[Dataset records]

--*--

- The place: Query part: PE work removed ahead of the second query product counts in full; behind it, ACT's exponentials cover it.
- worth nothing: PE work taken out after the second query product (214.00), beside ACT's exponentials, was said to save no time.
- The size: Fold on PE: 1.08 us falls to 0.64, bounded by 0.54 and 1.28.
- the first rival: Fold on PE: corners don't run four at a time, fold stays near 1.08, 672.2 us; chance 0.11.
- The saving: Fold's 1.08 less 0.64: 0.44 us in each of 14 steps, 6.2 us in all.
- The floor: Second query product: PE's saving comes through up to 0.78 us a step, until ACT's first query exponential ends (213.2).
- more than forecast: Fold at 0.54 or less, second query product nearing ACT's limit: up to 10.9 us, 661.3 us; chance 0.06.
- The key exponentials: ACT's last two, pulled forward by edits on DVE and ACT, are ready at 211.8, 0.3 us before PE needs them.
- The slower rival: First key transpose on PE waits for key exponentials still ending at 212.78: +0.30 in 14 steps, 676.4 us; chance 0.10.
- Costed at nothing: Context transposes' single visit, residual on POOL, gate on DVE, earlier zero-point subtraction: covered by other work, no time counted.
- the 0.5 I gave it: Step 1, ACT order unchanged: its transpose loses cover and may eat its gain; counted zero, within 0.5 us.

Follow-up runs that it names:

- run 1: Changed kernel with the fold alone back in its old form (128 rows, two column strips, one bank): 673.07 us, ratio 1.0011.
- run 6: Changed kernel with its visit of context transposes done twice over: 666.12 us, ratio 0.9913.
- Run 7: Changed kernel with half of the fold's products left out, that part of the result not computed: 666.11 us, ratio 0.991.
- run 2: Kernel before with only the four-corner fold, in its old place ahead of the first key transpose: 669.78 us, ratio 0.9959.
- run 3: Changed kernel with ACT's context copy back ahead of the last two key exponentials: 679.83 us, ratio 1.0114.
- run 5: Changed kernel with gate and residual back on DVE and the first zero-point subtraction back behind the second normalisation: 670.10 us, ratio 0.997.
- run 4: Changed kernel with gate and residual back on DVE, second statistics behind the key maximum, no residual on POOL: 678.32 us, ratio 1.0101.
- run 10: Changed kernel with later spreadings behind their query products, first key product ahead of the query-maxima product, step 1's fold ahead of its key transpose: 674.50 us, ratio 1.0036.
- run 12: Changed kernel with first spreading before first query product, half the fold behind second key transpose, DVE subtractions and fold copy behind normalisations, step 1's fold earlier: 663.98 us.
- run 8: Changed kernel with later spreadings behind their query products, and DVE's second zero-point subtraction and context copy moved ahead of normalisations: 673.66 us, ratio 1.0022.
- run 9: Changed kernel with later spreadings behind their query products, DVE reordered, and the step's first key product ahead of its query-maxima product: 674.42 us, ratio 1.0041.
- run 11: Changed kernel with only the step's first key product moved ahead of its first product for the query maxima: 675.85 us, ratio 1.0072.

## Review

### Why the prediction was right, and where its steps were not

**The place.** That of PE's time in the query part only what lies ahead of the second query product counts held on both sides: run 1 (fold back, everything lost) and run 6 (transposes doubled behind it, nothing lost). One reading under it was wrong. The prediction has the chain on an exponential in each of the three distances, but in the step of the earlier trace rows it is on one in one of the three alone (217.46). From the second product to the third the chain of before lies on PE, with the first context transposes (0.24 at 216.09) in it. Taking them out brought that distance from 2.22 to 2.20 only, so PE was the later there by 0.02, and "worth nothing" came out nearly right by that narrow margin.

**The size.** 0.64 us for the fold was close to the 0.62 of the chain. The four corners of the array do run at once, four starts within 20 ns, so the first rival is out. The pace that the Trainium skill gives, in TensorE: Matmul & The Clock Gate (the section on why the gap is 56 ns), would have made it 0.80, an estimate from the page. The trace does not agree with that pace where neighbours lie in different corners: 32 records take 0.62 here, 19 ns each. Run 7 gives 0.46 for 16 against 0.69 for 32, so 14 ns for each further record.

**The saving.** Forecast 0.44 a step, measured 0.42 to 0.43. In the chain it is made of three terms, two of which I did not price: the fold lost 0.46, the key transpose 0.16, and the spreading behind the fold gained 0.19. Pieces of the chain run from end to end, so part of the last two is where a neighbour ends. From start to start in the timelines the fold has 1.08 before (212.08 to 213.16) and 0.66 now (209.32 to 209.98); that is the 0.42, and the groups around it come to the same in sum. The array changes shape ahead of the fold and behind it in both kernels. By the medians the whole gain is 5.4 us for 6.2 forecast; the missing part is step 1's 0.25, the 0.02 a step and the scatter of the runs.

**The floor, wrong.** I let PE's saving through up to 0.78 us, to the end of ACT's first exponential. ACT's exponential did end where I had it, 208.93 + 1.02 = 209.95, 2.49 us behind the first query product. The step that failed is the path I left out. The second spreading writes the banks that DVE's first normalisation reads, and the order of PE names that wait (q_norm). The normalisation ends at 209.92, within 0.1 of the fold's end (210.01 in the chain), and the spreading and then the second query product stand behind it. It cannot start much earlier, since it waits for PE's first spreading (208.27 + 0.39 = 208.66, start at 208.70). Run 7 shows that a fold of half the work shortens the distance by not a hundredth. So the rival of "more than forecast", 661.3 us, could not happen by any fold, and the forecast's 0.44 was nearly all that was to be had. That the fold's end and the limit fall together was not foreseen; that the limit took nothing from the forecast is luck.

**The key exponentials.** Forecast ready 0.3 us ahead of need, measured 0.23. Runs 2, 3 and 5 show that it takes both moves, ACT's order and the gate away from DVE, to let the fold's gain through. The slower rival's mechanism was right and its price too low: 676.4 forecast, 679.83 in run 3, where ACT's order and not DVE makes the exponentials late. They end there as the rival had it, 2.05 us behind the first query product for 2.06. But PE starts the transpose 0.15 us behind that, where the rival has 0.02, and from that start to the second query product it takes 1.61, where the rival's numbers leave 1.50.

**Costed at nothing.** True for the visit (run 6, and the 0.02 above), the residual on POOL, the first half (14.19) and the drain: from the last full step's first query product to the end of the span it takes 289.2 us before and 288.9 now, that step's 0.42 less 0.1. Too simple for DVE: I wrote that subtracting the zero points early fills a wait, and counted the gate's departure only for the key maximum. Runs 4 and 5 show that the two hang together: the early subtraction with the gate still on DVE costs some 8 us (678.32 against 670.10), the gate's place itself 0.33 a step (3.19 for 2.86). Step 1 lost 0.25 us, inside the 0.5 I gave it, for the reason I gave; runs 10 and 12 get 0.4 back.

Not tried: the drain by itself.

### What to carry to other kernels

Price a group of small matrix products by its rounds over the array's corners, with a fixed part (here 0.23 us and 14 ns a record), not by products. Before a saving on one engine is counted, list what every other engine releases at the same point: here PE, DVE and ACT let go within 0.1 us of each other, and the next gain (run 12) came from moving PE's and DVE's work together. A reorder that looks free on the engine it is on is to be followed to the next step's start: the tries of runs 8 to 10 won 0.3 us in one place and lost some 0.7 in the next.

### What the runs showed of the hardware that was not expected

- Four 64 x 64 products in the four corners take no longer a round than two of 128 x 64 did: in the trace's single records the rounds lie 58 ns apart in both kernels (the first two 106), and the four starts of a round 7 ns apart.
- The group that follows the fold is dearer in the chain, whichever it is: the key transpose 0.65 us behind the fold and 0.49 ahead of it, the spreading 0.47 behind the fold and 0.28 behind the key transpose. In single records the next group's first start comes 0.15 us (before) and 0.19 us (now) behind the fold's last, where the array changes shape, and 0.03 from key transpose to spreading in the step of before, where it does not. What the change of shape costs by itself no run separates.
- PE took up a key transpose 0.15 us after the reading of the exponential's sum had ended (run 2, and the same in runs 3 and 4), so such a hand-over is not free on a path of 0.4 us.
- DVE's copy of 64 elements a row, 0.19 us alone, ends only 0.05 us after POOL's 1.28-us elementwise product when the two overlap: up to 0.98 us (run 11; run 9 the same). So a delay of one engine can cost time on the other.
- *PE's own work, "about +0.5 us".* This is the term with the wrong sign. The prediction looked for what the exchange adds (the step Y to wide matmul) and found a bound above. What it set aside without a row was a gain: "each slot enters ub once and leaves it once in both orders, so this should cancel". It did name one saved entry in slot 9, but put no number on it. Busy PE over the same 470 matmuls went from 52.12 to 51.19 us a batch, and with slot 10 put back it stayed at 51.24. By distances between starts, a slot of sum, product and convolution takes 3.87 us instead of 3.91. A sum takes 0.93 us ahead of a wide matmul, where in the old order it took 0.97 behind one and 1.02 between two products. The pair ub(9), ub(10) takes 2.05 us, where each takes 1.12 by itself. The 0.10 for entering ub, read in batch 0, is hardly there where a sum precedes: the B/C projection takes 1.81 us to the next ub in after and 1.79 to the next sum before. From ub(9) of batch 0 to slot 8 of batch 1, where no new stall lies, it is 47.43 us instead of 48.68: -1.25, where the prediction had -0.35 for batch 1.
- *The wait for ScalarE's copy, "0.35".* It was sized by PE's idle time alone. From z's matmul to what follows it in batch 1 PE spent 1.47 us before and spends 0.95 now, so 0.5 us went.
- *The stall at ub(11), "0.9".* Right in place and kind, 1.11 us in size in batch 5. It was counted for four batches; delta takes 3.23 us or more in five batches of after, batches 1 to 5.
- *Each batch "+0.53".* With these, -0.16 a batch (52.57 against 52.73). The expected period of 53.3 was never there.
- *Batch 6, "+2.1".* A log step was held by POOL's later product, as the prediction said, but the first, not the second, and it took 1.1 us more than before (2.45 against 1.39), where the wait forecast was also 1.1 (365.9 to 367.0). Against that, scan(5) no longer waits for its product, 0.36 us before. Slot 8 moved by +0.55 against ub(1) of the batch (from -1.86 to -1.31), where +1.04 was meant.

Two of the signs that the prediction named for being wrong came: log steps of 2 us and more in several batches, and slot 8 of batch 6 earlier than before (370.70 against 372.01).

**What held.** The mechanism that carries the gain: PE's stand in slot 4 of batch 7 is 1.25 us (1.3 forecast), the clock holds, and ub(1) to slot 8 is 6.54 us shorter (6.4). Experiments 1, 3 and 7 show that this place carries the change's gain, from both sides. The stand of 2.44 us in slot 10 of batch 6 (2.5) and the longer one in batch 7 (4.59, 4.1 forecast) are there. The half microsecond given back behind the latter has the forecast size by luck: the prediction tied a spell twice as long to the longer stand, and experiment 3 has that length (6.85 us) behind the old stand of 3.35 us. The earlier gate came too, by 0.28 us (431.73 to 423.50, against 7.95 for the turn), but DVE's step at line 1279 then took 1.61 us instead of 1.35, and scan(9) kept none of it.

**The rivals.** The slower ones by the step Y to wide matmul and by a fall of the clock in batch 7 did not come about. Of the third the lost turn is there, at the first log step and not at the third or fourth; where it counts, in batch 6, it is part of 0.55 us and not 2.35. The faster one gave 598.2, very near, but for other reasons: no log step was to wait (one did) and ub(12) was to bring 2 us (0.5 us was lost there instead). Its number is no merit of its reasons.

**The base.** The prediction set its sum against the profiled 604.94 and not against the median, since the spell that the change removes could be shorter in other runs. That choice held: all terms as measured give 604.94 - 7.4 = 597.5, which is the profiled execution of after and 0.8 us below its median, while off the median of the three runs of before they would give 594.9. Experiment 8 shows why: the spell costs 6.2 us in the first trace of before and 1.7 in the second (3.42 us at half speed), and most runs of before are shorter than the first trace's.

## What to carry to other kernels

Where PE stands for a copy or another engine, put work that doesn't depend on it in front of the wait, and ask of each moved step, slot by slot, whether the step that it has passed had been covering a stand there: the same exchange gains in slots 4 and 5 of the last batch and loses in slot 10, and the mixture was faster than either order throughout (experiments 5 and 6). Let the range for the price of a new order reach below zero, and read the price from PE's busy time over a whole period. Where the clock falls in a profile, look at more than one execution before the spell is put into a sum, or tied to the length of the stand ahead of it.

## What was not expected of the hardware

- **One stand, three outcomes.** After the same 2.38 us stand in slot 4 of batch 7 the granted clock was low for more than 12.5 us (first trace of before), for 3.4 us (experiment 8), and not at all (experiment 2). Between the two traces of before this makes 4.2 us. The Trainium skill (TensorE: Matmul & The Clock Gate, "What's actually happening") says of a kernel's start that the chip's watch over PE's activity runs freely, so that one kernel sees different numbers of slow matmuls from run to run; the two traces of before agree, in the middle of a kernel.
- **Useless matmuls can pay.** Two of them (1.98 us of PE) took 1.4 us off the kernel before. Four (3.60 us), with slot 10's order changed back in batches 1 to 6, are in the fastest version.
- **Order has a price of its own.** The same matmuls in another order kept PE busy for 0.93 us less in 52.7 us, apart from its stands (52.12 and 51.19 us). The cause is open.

--*--

[WORK TO COMPLETE] Reproduce only this range: the first line of the data above through the line with "- The size: Fold", both included, exactly as written.

[ANSWER TO THIS PROBLEM]
- The place: Query part: PE work removed ahead of the second query product counts in full; behind it, ACT's exponentials cover it.
- worth nothing: PE work taken out after the second query product (214.00), beside ACT's exponentials, was said to save no time.
- The size: Fold on PE: 1.08 us falls to 0.64, bounded by 0.54 and 1.28.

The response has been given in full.